The Washington section of the PCT is 505 miles long and considered some of the hardest miles of the whole Pacific Crest Trail, done at the beginning of the journey before we have our “trail legs” (I’ll let you know what that means if and when I ever find out) It’s no small accomplishment. It’s almost 1/5 of the total journey and more than 1/5 of the total effort. More than one month out of the anticipated five months.
What I’m noticing right now is that I’m tired. The blisters I got on day one have never healed. They remain deep, painful fluid filled pockets at the back and side of each heel. They change the way I walk, especially at the end of the day and on the downhills so that I land on my midfoot, which has given me pain and numbness in the metatarsals and toes. I can’t sleep on my back because the pressure of my heel against the air mattress causes sharp shooting pains. Who knew that blisters could throb? I certainly did not. My knees ache at night. They don’t want to be straight for too long, but they don’t want to be bent for too long either so I shift from side to side with short stints of sleeping on my belly which causes back pain. And as much as I am eating, I am still losing weight. My backpack waistband belt is already at its tightest setting. I’m not sure what I’ll do when I shrink out of my backpack.

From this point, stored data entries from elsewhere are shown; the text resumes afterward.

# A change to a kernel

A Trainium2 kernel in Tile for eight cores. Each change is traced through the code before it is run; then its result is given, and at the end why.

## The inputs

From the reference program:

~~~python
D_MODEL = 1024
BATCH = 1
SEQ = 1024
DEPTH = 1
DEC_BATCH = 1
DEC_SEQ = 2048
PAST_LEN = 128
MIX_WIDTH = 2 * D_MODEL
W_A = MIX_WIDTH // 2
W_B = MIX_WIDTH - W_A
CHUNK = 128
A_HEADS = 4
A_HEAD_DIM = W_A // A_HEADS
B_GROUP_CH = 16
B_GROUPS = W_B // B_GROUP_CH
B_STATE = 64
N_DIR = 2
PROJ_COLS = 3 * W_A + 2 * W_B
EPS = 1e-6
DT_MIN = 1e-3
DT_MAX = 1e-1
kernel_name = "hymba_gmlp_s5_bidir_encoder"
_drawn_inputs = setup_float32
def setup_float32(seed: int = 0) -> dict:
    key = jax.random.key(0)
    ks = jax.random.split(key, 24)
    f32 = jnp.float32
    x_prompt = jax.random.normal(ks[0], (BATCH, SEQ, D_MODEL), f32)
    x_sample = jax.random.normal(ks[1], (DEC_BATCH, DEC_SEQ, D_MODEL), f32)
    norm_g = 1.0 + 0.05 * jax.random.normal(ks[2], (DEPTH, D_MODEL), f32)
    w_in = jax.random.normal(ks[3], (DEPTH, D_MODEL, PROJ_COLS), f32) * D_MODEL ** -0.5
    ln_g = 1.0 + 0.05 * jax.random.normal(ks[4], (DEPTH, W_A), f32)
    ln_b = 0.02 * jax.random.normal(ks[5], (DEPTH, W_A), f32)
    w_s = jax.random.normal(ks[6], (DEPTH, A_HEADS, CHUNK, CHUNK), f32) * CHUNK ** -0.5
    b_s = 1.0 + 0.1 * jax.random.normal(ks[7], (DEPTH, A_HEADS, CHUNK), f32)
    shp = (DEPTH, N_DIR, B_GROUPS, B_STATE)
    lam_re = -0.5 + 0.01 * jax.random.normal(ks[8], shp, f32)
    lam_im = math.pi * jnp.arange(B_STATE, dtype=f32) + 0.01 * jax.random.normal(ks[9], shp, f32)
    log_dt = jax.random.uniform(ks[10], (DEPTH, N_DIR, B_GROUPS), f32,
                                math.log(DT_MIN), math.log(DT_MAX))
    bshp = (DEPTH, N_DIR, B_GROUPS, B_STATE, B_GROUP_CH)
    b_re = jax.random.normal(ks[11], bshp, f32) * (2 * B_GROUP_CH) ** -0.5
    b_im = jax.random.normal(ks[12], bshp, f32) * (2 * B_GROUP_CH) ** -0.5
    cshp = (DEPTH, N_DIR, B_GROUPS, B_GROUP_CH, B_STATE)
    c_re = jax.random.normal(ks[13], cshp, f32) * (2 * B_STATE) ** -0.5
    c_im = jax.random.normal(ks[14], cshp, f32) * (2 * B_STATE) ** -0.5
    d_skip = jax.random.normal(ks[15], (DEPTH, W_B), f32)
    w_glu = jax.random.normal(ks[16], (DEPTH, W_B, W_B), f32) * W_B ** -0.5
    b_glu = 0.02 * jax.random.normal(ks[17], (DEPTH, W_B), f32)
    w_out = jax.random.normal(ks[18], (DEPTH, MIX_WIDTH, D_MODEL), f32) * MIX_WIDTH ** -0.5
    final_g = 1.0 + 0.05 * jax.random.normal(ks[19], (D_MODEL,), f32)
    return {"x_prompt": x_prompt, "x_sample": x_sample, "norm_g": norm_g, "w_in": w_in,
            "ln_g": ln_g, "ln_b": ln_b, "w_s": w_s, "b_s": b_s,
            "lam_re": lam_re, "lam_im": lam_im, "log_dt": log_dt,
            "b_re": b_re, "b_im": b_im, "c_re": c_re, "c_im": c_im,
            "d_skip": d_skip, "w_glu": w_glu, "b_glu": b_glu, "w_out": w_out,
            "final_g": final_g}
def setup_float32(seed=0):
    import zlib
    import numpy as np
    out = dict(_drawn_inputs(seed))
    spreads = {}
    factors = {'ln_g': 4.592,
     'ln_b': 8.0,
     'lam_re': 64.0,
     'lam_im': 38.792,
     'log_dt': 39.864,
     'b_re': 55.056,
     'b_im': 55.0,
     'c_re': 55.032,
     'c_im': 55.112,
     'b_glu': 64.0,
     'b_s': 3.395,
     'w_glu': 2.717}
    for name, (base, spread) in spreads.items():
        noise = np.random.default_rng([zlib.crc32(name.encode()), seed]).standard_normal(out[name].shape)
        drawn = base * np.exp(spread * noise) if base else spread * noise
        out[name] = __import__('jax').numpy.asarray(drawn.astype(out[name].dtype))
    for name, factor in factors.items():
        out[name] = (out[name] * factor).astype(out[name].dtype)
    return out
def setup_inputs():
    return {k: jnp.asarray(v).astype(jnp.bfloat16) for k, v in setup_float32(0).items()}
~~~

Washington has been my introduction to the PCT, and it has been an excellent teacher. It has delivered unparalleled scenery and splendor along with physical challenges far beyond anything I have ever taken on.
I have climbed a total of 97,815 vertical feet and descended 101,982 feet. I have lived out of doors for 33 days, with only two nights in hotels. We have had snow, a heat wave, rain and mosquitos. There have also been psychological challenges. Washington has been, for me, a walk with grief and also with love combined. It is said that we cannot selectively numb emotions. The intensity with which we feel the good, pleasant, positive emotions is also the intensity with which we feel the difficult emotions. I am nothing if not emotionally intense.
I lift my head from these musings and notice that I have gobbled up the final 2000 foot climb of Washington state for breakfast, it’s all downhill from here to Cascade Locks. There are a few brief glimpses and views back where I have come from. I see Mount Adams looking small and distant, to the west is Mount Saint Helens and further in the distance the tip of Mount Rainier. Did I really walk all this way? As if on cue, the trail rounds a corner and Mount Hood comes into view briefly. That is where I am going next.
Coming into Cascade Locks the melancholy is still clinging to me. My son was supposed to meet me here, but I am ahead of schedule so we had to rearrange that meet up to Timberline Lodge. There is no one to greet me at the end of this section. It’s an awkward thing to cross the Bridge of the Gods on foot. There is actually no designated space for foot traffic so cars, humans and horses alike share this bridge which is part of the official route of the PCT. Even more awkward, I walked on the wrong side of the bridge, with the flow of traffic instead of against it (Duh!) In the middle, I got to high-five some northbound hikers who were also crossing at the same time, two women looking proud and strong and celebrating. We cheered each other on, hooting and hollering in the strong wind coming up the Columbia river, my hair whipping every which way, and the melancholy melted away.
Here I come, Oregon!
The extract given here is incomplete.